A model is presented for viscous flow in a cylindrical cavity (a half-filled annulus lying between horizontal, infinitely long concentric cylinders of radii Ri, Ro rotating with peripheral speeds Ui, Uo). Stokes' approximation is used to formulate a boundary value problem which is solved for the streamfunction, ω, as a function of radius ratio R¯= Ri/Ro and speed ratio S=Ui/Uo.

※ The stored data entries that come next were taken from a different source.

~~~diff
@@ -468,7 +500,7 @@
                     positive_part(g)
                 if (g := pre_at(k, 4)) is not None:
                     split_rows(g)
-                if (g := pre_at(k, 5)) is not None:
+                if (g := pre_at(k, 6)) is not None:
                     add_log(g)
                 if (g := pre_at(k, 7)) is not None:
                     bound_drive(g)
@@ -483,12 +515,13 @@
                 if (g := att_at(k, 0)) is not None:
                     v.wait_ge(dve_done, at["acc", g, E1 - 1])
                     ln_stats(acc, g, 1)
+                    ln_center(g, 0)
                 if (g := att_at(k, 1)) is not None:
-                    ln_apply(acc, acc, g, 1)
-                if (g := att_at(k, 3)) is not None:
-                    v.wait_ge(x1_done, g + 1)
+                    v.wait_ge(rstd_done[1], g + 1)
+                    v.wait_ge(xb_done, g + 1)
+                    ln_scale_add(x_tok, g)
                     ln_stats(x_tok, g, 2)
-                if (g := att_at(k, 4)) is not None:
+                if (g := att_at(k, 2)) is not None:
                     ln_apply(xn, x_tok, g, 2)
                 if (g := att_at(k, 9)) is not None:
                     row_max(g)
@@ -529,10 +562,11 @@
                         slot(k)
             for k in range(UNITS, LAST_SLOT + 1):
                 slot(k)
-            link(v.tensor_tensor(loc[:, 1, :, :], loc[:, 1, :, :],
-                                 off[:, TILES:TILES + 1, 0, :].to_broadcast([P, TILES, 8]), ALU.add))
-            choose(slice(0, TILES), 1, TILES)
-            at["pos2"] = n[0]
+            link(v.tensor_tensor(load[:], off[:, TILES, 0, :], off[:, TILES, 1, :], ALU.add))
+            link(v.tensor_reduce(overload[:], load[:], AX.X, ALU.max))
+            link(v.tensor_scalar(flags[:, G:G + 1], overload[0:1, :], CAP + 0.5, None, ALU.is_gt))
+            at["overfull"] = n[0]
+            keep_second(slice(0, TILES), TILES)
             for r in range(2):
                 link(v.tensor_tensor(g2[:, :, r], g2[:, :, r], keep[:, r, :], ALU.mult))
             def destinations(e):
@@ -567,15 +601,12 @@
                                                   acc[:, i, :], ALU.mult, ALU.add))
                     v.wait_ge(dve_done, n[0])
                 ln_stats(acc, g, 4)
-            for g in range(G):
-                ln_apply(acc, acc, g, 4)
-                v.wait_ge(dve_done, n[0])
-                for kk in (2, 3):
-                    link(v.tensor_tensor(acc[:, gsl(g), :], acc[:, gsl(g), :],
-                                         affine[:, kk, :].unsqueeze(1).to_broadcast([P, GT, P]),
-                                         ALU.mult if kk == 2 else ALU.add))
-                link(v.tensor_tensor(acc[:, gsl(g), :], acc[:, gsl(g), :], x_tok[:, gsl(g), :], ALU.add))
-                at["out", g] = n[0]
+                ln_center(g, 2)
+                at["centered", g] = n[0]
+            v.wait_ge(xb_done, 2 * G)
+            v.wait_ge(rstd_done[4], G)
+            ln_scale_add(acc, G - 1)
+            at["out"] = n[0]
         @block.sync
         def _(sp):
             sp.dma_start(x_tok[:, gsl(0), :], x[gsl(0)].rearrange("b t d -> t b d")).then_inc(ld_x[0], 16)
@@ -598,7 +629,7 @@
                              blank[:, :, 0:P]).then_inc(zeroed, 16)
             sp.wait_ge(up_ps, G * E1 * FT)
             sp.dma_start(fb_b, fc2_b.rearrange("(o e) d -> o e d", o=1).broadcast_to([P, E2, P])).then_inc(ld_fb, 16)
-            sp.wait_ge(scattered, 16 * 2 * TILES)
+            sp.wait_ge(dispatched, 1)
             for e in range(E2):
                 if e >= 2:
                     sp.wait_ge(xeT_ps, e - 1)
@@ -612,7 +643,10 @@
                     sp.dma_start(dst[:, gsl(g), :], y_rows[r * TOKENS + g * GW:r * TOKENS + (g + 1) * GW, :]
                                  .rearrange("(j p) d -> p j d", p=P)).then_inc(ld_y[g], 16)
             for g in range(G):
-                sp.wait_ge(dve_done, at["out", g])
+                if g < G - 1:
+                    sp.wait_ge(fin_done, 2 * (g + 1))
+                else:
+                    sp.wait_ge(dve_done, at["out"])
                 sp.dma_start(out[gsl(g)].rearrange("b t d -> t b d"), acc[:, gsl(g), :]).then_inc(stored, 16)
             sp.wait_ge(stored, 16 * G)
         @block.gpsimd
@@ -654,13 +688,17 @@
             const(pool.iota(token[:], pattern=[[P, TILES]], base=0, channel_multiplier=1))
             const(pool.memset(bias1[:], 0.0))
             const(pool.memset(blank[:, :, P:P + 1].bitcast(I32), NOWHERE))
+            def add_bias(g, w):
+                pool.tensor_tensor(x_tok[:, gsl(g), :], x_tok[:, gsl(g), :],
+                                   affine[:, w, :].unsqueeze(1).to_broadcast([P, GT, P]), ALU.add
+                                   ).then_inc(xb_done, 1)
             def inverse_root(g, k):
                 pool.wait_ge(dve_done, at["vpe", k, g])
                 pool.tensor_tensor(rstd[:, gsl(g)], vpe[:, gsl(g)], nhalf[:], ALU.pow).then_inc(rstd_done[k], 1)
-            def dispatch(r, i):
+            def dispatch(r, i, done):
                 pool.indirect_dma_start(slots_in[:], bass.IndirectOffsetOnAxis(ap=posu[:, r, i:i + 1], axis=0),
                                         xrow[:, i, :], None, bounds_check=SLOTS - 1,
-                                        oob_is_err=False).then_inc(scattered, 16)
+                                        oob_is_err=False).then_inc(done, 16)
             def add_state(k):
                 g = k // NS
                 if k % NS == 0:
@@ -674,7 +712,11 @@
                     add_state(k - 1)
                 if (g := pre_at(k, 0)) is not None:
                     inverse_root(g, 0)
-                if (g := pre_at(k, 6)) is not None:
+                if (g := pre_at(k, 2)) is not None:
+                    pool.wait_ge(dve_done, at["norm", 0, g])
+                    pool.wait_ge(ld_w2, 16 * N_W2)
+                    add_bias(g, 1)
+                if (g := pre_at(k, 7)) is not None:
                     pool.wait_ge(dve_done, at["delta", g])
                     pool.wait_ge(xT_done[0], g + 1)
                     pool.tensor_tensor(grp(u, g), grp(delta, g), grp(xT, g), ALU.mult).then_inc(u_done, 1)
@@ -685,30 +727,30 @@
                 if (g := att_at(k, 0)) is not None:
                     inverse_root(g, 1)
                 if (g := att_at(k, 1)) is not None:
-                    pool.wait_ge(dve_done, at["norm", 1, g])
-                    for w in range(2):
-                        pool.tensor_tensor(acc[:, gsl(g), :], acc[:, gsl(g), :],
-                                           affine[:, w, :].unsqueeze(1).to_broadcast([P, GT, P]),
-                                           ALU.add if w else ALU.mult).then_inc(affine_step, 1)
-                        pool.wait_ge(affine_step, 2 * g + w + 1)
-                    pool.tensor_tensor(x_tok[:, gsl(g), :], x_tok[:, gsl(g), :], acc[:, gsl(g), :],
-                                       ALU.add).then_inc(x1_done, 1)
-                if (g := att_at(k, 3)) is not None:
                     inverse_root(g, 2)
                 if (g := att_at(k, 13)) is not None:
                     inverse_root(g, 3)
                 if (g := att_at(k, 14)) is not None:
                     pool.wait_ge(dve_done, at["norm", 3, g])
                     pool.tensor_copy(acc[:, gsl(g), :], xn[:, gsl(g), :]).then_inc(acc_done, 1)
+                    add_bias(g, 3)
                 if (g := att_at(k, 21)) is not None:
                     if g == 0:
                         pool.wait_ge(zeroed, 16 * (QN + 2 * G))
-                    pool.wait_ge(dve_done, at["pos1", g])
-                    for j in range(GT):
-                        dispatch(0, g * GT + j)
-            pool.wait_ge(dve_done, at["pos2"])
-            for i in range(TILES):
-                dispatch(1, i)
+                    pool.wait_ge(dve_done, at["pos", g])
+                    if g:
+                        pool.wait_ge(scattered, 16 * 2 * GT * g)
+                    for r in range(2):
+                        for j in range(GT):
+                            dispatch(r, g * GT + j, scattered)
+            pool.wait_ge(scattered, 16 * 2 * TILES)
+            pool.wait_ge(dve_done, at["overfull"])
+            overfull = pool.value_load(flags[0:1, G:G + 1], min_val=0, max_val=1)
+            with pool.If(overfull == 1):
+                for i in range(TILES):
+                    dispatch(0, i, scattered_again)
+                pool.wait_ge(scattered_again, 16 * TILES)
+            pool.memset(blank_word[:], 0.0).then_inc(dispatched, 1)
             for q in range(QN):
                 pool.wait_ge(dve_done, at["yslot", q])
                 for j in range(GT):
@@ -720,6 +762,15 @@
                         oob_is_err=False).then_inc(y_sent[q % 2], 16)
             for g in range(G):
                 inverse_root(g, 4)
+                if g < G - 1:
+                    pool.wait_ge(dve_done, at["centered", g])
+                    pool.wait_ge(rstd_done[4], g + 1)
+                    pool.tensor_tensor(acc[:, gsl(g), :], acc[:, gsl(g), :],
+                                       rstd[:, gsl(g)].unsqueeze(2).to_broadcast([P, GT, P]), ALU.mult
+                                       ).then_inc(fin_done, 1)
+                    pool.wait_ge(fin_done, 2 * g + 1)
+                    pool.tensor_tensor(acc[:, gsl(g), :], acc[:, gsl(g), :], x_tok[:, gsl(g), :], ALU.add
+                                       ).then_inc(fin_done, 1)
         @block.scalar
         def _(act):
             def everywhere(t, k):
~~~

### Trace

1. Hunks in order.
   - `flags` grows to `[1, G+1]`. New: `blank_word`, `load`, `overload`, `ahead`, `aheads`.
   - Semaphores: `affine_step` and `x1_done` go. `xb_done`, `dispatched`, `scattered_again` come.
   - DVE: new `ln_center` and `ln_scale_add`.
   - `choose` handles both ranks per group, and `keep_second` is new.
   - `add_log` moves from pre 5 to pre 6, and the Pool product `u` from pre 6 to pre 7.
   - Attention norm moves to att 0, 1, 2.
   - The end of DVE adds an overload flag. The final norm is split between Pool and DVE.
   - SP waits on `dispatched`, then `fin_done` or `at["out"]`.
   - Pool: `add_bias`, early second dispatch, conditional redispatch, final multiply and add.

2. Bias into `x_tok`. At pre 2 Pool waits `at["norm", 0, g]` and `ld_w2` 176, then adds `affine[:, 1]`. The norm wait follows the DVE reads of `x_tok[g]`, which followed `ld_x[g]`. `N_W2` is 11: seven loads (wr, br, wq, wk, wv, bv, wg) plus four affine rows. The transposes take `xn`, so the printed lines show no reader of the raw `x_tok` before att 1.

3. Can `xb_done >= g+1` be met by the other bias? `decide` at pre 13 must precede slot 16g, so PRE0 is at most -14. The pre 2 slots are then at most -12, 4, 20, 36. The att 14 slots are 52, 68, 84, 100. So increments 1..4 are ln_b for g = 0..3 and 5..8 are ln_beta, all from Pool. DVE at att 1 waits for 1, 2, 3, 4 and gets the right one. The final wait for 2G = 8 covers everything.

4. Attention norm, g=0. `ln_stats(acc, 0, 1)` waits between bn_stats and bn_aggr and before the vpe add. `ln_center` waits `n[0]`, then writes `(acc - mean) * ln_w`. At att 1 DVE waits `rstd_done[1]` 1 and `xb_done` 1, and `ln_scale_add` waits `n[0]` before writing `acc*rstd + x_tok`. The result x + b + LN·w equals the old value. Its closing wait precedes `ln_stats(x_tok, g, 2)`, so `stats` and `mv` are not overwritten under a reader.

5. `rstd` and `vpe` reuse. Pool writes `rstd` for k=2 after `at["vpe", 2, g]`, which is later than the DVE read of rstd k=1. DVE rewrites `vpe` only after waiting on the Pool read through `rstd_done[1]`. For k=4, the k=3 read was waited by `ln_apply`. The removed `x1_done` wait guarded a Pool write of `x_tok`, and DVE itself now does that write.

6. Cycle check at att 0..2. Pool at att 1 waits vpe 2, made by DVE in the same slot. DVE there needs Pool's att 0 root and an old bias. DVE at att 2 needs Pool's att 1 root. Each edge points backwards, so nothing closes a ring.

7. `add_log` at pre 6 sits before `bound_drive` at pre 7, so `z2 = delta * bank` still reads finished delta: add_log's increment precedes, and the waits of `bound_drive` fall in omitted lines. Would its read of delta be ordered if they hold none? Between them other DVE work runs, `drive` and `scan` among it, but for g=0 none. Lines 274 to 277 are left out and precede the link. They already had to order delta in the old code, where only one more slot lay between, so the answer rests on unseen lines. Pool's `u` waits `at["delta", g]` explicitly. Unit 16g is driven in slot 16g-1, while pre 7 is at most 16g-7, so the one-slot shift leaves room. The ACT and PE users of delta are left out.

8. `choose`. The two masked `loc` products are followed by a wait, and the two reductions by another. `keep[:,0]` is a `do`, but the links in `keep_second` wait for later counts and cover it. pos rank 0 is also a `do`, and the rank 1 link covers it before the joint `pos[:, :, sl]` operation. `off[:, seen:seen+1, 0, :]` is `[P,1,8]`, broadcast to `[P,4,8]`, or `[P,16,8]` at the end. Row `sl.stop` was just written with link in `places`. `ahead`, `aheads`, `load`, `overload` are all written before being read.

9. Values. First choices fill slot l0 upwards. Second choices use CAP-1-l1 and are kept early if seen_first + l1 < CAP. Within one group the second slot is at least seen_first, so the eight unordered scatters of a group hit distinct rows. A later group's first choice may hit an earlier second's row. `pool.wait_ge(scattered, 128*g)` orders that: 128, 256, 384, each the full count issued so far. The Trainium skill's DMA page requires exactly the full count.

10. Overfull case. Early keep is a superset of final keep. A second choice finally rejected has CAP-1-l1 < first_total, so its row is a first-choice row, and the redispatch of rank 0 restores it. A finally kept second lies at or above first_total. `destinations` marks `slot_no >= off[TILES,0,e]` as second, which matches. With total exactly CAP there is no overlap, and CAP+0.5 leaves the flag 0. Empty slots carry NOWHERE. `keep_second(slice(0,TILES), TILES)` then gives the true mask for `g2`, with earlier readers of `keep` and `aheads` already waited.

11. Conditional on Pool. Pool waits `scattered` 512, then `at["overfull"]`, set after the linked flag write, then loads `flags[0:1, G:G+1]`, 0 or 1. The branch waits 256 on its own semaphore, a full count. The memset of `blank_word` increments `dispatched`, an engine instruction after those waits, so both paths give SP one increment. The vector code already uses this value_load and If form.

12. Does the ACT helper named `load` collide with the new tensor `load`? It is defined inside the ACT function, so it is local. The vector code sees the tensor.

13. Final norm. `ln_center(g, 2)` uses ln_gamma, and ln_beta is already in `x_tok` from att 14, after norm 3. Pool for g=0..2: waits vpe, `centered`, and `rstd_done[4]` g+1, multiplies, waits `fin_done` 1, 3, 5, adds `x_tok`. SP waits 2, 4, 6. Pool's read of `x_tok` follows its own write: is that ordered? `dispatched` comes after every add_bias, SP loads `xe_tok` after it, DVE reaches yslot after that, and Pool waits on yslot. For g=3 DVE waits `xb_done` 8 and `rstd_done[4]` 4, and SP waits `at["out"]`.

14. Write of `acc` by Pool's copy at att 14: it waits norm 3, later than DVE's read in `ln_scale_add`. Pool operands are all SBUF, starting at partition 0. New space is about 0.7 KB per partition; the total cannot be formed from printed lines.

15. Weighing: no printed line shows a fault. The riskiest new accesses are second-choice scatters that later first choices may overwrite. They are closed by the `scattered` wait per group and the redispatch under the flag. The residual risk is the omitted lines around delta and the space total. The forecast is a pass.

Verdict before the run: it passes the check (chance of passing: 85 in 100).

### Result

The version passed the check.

Results show that for S>0 (S<0) the flow domain consists of two (one) large eddies (eddy), each having a stagnation point on the centreline and a potentially rich substructure with separatrices and sub-eddies. The behaviour of the streamfunction solution in the neighbourhood of stagnation points on the centreline is investigated by means of a truncated Taylor expansion. As R¯ and S are varied it is shown that a bifurcation in the flow structure arises in which a centre becomes a saddle stagnation point and vice versa. As R¯→1, a sequence of ‘flow bifurcations’ leads to a flow structure consisting of a set of nested separatrices, and provides the means by which the two-dimensional cavity flow approaches quasi-unidirectional flow in the small gap limit. Control-space diagrams reveal that speed ratio has little effect on the flow structure when S<0 and also when S>0 and aspect ratios are small (except near S=1). For S>0 and moderate to large aspect ratios the bifurcation characteristics of the two large eddies are quite different and depend on both R¯ and S.